** Opening Provided data block **
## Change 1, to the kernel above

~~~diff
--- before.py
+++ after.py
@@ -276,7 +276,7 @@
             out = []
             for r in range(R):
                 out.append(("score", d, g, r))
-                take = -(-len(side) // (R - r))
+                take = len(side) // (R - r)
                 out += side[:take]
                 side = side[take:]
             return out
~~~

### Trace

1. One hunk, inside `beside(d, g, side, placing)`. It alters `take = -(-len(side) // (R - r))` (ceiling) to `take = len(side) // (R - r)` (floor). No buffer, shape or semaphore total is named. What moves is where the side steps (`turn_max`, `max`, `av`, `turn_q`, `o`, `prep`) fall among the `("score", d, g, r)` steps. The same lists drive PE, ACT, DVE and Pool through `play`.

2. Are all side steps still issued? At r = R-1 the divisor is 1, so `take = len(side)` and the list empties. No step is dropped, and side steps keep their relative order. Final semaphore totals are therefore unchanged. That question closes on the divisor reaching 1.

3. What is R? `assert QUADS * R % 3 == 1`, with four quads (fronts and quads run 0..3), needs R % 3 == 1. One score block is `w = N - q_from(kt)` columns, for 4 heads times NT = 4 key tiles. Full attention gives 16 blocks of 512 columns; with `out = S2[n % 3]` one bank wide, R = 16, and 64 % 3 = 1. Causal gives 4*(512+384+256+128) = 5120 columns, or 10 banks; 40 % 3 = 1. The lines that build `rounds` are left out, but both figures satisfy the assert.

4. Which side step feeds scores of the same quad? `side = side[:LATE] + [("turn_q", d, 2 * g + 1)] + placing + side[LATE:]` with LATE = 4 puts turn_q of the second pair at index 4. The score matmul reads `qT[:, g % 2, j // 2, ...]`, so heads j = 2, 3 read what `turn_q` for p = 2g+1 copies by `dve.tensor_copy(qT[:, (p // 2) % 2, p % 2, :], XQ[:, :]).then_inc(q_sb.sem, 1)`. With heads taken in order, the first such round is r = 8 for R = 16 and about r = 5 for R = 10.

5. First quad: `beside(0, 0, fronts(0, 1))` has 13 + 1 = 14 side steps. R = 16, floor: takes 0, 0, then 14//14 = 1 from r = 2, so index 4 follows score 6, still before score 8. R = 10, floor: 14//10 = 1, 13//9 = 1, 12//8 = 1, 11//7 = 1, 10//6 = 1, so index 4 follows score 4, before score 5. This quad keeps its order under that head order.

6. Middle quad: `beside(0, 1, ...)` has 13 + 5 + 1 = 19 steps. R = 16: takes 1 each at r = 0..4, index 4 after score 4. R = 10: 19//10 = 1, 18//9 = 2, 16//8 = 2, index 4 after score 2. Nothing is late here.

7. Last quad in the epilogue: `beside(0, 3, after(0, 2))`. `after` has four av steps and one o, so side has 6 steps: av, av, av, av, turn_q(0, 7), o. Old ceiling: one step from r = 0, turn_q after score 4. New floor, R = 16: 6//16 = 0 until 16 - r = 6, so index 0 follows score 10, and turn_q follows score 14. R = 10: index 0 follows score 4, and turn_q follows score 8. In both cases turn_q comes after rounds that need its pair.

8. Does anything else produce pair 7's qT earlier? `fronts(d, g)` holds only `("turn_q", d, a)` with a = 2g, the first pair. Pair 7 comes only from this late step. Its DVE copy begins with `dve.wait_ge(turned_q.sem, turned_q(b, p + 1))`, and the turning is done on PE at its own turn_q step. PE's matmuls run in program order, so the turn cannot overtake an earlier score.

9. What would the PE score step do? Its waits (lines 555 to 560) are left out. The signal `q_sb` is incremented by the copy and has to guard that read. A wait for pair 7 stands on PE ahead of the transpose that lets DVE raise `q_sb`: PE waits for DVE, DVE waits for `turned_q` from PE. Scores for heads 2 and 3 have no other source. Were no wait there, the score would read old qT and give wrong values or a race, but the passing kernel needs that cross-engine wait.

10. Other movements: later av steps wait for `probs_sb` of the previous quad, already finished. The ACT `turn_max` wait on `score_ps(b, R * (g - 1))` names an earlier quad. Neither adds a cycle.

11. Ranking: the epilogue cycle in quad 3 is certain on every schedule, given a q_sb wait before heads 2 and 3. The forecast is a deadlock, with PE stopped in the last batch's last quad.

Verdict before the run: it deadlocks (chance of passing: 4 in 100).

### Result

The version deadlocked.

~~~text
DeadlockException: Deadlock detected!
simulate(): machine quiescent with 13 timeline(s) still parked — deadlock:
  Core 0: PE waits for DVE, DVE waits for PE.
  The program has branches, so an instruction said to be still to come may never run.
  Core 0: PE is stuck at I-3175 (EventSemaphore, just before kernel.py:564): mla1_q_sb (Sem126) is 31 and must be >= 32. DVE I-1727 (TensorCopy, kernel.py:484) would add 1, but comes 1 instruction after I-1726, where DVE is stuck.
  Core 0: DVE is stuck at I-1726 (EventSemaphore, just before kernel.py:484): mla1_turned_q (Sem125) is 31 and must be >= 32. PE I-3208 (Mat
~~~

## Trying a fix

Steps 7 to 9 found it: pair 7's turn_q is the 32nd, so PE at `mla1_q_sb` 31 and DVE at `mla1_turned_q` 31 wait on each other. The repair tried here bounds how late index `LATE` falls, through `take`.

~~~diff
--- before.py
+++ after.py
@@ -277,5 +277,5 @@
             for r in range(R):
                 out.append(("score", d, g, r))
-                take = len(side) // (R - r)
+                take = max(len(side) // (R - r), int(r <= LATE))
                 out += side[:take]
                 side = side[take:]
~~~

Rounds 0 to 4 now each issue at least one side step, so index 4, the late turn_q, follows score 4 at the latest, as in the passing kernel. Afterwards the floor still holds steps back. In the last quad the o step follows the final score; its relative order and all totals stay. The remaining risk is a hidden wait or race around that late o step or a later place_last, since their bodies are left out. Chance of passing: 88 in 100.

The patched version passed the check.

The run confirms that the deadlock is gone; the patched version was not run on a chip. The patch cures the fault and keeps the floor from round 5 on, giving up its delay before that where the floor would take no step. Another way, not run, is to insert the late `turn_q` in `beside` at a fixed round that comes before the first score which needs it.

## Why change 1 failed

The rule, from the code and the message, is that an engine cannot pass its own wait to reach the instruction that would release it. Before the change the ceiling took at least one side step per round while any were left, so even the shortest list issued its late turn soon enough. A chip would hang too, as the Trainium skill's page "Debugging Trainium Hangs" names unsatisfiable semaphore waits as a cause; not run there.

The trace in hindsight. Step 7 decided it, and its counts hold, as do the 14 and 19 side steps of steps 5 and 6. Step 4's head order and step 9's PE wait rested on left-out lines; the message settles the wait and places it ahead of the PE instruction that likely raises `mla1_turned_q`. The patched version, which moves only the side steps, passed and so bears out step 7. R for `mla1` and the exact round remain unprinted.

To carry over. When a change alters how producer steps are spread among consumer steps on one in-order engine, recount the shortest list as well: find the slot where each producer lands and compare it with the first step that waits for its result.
** Closing Provided data block **
Problem details
Return each line of the data where the word "among" appears.

Output
1. One hunk, inside `beside(d, g, side, placing)`. It alters `take = -(-len(side) // (R - r))` (ceiling) to `take = len(side) // (R - r)` (floor). No buffer, shape or semaphore total is named. What moves is where the side steps (`turn_max`, `max`, `av`, `turn_q`, `o`, `prep`) fall among the `("score", d, g, r)` steps. The same lists drive PE, ACT, DVE and Pool through `play`.
To carry over. When a change alters how producer steps are spread among consumer steps on one in-order engine, recount the shortest list as well: find the slot where each producer lands and compare it with the first step that waits for its result.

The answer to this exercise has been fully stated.